**Exercise description:**
What number of lines in the entries below include the string "drain"? Respond with that number alone.

**Stored items:**
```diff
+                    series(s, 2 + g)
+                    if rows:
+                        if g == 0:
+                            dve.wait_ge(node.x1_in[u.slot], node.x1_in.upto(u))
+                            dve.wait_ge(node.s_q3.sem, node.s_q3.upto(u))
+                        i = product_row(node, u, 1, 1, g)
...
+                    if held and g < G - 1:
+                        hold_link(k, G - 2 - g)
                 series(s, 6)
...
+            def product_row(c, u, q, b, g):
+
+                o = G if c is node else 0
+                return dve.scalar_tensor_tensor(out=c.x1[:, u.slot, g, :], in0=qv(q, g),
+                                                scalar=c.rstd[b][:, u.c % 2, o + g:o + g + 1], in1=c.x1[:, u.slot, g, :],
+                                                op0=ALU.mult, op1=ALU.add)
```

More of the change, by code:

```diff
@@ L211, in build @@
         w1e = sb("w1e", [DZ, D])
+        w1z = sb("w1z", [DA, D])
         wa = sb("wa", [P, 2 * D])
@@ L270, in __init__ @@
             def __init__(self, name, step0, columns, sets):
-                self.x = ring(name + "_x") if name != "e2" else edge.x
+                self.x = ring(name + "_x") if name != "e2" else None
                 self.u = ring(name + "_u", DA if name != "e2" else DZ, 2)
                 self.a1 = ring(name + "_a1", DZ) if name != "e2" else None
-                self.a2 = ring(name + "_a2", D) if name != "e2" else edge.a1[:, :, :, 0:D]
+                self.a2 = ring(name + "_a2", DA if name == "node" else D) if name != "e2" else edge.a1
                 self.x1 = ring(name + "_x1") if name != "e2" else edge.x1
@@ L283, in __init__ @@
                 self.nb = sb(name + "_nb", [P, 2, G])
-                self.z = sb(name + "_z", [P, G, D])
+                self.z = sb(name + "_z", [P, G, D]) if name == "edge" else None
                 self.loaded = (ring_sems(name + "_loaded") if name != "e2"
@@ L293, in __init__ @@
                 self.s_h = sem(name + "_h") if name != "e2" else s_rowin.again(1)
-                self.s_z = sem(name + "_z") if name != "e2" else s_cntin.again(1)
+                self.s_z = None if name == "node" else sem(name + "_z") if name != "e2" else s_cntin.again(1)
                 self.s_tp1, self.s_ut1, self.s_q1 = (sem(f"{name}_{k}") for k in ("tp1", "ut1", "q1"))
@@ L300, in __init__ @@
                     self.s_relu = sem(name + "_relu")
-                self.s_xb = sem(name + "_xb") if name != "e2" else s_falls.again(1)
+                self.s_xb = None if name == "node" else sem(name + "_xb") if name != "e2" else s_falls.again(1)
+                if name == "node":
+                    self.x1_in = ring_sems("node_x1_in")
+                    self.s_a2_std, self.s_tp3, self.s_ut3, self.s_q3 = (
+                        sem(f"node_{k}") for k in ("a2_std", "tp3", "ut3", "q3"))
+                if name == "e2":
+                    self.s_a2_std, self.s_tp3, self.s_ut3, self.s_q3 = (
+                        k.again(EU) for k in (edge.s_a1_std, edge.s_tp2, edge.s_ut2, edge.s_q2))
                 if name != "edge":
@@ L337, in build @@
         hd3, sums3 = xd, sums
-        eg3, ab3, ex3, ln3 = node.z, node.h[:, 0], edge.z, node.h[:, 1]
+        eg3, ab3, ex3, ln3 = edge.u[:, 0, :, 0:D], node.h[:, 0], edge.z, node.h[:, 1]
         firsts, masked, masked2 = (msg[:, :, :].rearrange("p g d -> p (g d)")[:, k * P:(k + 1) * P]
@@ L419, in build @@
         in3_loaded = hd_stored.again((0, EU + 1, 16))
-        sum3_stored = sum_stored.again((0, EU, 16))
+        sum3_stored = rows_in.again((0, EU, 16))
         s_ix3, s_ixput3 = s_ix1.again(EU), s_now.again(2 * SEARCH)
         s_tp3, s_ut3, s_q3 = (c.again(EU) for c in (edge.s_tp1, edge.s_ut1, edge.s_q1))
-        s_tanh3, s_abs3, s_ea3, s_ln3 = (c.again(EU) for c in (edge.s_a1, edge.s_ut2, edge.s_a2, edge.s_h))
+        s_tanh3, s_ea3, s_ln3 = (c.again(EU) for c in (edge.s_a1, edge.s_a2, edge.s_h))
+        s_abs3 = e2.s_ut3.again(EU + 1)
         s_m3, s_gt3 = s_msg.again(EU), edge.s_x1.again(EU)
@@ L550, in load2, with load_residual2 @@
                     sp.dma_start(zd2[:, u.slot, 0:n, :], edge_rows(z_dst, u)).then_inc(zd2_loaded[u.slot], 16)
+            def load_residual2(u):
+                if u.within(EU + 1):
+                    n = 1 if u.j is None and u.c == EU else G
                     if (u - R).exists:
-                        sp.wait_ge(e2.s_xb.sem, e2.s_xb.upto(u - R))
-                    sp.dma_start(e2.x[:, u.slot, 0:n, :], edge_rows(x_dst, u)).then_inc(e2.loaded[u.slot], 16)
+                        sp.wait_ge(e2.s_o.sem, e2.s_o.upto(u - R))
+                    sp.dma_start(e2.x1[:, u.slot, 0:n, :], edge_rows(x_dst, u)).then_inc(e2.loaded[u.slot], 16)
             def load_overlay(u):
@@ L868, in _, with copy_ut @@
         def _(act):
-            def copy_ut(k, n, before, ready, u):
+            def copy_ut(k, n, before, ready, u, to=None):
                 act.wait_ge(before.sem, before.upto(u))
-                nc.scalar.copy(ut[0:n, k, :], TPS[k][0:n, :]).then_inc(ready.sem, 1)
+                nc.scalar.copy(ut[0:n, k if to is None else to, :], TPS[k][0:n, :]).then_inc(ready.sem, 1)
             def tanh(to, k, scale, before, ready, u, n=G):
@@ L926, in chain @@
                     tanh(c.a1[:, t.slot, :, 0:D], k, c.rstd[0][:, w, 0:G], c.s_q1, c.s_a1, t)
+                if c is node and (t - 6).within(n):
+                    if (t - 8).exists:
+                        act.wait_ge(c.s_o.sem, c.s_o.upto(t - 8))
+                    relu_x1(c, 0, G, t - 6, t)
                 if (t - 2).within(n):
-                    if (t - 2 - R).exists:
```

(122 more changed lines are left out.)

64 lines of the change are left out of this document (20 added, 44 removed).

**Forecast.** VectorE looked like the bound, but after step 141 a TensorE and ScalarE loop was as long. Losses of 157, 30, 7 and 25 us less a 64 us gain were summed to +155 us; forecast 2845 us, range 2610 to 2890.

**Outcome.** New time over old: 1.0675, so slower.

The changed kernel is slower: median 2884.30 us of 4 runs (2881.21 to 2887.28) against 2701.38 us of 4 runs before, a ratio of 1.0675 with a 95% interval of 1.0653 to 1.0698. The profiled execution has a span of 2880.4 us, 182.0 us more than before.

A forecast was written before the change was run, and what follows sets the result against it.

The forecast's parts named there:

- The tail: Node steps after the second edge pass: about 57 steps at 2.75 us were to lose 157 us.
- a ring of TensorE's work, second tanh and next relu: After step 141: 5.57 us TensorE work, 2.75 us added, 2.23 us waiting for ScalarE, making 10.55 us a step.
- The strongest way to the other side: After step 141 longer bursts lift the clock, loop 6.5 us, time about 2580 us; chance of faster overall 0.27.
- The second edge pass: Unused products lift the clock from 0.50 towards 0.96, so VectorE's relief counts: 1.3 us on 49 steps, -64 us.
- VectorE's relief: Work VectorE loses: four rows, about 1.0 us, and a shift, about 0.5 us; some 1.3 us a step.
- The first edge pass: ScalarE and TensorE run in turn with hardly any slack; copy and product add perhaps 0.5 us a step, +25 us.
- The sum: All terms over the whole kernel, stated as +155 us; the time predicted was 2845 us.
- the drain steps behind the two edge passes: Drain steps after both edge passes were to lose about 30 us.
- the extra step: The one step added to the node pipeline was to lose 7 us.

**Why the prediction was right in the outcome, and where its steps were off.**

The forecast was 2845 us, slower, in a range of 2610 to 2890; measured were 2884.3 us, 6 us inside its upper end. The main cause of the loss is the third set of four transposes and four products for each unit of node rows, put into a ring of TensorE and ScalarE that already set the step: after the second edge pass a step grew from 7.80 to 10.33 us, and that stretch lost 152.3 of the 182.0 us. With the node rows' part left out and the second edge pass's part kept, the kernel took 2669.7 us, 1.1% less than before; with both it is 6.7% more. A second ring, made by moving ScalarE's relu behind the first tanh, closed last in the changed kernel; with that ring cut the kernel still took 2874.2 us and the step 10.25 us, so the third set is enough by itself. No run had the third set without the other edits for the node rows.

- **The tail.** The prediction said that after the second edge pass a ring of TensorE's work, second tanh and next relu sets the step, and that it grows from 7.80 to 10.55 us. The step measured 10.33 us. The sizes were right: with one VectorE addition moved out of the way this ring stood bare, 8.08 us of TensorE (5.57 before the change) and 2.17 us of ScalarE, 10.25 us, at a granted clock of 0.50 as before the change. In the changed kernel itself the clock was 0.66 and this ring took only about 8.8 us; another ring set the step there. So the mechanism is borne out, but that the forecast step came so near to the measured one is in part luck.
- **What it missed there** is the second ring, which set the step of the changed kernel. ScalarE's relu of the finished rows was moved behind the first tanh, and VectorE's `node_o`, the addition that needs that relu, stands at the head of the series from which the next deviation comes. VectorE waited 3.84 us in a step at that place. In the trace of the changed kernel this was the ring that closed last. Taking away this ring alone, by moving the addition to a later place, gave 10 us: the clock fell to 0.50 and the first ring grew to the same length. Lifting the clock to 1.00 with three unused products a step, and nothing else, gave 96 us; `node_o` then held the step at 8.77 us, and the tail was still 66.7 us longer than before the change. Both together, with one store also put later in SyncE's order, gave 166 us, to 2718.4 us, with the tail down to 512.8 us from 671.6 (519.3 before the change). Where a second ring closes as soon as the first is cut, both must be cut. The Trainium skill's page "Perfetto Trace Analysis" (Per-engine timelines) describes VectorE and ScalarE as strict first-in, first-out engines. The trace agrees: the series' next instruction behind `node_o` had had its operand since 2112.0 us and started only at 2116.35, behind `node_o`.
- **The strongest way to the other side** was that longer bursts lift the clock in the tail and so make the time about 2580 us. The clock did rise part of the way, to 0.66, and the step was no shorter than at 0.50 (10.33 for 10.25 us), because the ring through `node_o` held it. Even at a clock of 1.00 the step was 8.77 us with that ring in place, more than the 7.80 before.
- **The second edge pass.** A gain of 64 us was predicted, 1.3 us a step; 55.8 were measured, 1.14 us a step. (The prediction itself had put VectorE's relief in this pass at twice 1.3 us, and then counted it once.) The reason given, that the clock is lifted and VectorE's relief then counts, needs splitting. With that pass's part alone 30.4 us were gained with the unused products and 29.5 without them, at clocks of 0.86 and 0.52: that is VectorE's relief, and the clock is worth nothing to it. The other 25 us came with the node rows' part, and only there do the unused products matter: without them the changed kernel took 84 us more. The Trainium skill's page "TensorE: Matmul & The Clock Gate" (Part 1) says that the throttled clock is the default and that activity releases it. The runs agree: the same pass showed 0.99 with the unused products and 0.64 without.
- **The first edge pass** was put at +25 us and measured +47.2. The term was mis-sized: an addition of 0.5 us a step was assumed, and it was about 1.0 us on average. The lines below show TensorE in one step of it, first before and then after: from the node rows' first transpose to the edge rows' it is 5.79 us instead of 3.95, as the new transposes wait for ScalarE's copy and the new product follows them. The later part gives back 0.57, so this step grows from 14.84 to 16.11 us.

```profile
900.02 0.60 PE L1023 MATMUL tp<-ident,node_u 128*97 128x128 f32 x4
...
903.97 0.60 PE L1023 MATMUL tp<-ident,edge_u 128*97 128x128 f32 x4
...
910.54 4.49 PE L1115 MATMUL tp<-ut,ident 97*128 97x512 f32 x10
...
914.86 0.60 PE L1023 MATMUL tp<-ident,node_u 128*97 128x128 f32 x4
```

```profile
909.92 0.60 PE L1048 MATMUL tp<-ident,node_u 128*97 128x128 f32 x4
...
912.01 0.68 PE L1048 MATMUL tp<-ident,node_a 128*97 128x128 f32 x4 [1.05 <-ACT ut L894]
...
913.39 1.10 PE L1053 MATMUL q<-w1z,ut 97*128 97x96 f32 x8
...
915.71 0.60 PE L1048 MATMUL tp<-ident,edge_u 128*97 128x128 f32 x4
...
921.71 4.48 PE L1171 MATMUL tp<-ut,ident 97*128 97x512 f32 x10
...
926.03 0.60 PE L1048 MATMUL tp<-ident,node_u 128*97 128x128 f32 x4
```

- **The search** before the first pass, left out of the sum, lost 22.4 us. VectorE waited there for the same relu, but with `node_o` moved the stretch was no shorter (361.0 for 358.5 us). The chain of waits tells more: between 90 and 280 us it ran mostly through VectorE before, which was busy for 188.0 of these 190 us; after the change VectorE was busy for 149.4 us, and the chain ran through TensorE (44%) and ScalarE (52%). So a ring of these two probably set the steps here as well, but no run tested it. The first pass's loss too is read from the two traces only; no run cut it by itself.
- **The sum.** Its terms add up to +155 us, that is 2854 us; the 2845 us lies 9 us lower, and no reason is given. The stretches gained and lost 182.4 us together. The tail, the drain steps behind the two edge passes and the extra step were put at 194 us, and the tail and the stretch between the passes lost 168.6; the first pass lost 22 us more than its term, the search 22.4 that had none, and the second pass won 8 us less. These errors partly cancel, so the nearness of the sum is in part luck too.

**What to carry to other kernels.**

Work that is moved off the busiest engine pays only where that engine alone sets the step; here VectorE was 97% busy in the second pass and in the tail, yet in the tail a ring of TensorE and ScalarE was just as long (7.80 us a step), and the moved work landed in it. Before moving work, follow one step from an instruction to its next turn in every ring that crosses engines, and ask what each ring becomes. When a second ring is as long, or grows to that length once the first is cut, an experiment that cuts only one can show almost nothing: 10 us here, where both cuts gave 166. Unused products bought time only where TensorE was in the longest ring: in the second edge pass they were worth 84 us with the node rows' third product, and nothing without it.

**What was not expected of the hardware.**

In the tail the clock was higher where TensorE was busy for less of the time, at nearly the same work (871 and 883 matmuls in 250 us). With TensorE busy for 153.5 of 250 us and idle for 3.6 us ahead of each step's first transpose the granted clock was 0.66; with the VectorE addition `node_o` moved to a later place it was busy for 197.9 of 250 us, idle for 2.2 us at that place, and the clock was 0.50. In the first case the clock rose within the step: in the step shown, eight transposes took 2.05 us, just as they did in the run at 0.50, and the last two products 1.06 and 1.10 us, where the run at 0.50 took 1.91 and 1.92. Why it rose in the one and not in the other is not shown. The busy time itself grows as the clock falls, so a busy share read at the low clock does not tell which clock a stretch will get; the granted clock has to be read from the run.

**Solution below:**
2